Bounds on curved domain walls in 5d gravity

TL;DR

This paper investigates the possibility of curved domain wall solutions in five-dimensional dilaton gravity, establishing constraints and bounds on curvature based on dilaton coupling and boundary conditions, with implications for the cosmological constant problem.

Contribution

It provides new bounds on curved domain walls in 5d gravity, extending previous results by analyzing general dilaton-dependent brane tensions and their curvature limits.

Findings

No curved deformations for special dilaton coupling.

Curvature bounded by the Kaluza-Klein scale for general dilaton-dependent tension.

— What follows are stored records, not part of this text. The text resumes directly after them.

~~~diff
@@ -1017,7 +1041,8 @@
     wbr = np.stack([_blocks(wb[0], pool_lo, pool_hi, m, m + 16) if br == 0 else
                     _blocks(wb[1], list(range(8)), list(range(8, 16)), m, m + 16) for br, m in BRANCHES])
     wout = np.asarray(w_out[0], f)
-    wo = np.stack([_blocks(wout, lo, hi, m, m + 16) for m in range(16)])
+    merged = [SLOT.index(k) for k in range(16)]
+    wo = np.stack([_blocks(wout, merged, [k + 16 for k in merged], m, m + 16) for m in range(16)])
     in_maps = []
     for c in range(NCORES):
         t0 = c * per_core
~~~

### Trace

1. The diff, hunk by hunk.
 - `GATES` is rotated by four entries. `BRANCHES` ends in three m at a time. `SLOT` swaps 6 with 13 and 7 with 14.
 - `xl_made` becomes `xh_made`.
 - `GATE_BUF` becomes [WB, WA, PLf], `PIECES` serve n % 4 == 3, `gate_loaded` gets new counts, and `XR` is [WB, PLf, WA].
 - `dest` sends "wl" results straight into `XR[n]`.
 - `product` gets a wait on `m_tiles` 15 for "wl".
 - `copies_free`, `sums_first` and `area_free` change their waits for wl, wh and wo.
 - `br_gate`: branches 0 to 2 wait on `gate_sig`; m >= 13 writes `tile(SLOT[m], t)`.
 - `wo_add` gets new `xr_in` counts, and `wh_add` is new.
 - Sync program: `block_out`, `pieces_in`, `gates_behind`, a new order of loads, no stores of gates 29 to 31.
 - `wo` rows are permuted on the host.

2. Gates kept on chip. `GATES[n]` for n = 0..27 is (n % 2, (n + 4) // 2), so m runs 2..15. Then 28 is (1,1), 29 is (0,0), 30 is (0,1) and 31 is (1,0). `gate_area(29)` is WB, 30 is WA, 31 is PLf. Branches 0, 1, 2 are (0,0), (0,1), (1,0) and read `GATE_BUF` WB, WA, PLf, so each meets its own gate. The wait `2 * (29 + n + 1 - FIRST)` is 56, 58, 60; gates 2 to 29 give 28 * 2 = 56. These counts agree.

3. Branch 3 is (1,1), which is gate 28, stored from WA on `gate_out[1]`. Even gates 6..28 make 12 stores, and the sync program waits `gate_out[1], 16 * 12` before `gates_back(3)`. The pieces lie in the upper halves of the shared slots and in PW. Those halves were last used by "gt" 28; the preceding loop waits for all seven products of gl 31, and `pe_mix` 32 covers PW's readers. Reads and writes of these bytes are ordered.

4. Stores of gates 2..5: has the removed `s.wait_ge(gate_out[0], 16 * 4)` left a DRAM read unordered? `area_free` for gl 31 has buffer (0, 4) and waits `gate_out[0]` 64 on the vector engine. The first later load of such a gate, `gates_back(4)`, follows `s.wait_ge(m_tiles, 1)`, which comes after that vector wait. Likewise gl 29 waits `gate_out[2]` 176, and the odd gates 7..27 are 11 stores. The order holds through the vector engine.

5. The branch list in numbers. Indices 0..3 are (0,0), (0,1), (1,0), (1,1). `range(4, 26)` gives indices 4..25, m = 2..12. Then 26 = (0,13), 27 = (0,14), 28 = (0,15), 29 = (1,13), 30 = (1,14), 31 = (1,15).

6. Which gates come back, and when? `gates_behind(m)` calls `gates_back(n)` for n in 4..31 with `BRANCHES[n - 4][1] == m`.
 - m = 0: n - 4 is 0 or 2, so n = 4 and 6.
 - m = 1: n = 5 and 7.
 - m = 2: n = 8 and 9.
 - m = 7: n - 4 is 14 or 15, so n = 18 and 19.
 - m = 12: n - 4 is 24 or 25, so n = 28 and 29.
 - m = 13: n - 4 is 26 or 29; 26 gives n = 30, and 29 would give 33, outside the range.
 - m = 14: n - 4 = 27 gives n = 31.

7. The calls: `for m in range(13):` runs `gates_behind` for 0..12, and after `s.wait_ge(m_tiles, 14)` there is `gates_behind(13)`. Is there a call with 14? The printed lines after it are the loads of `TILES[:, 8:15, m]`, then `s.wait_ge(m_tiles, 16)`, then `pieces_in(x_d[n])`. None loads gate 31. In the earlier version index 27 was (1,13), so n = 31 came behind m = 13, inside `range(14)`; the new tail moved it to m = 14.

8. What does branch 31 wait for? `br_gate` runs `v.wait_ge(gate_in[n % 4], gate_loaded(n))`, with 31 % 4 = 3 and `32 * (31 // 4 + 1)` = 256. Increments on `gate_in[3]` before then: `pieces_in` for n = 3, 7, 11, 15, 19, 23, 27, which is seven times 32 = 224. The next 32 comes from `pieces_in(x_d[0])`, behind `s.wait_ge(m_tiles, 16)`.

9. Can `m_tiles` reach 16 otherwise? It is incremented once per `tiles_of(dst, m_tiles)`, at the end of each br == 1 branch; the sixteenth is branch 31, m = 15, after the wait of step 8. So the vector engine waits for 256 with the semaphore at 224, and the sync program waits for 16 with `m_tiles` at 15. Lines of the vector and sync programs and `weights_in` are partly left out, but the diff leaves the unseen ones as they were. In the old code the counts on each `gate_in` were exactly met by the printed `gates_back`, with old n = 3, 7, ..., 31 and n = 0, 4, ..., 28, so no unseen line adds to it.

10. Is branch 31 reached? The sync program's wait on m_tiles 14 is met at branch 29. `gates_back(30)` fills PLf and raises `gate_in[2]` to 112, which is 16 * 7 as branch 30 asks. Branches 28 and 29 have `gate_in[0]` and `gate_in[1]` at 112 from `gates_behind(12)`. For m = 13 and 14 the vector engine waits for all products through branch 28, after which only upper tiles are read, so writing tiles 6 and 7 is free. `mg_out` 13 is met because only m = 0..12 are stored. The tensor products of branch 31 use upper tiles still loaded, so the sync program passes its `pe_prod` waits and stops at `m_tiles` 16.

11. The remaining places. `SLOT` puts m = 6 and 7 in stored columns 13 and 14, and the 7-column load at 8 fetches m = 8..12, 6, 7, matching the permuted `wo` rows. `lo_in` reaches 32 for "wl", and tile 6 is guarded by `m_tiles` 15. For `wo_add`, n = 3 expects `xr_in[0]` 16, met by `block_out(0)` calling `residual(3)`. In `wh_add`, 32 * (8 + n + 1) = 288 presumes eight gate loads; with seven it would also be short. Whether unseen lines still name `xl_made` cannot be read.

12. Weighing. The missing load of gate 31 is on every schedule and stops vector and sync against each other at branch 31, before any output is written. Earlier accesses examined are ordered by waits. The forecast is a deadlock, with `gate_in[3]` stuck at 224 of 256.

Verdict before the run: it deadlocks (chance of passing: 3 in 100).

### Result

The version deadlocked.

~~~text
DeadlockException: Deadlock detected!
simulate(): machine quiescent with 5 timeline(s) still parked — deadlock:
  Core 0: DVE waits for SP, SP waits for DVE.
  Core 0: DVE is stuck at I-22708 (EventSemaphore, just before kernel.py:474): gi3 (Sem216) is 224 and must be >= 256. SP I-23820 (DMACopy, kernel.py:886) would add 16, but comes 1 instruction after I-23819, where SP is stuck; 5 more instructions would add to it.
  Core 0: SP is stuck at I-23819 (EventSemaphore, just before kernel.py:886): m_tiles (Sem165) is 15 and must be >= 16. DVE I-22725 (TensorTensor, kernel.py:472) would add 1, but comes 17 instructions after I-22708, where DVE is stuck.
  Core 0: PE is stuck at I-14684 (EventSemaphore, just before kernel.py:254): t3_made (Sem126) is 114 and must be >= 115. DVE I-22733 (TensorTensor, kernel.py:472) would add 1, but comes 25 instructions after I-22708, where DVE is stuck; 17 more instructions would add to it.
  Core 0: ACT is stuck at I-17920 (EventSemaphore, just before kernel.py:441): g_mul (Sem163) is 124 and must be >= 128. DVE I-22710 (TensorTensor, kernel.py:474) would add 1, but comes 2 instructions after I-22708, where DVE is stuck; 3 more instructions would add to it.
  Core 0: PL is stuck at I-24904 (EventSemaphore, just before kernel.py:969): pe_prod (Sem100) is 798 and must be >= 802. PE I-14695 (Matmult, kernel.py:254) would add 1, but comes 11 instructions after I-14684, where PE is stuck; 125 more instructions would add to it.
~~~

Confirmed previous results using symmetry arguments.

Abstract

We discuss maximally symmetric curved deformations of the flat domain wall solutions of five-dimensional dilaton gravity that appeared in a recent approach to the cosmological constant problem. By analyzing the bulk field configurations and the boundary conditions at a four-dimensional maximally symmetric curved domain wall, we obtain constraints on such solutions. For a special dilaton coupling to the brane tension that appeared in recent works, we find no curved deformations, confirming and extending slightly a result of Arkani-Hamed et al which was argued using a $Z_2$-symmetry of the solution. For more general dilaton-dependent brane tension, we find that the curvature is bounded by the Kaluza-Klein scale in the fifth dimension.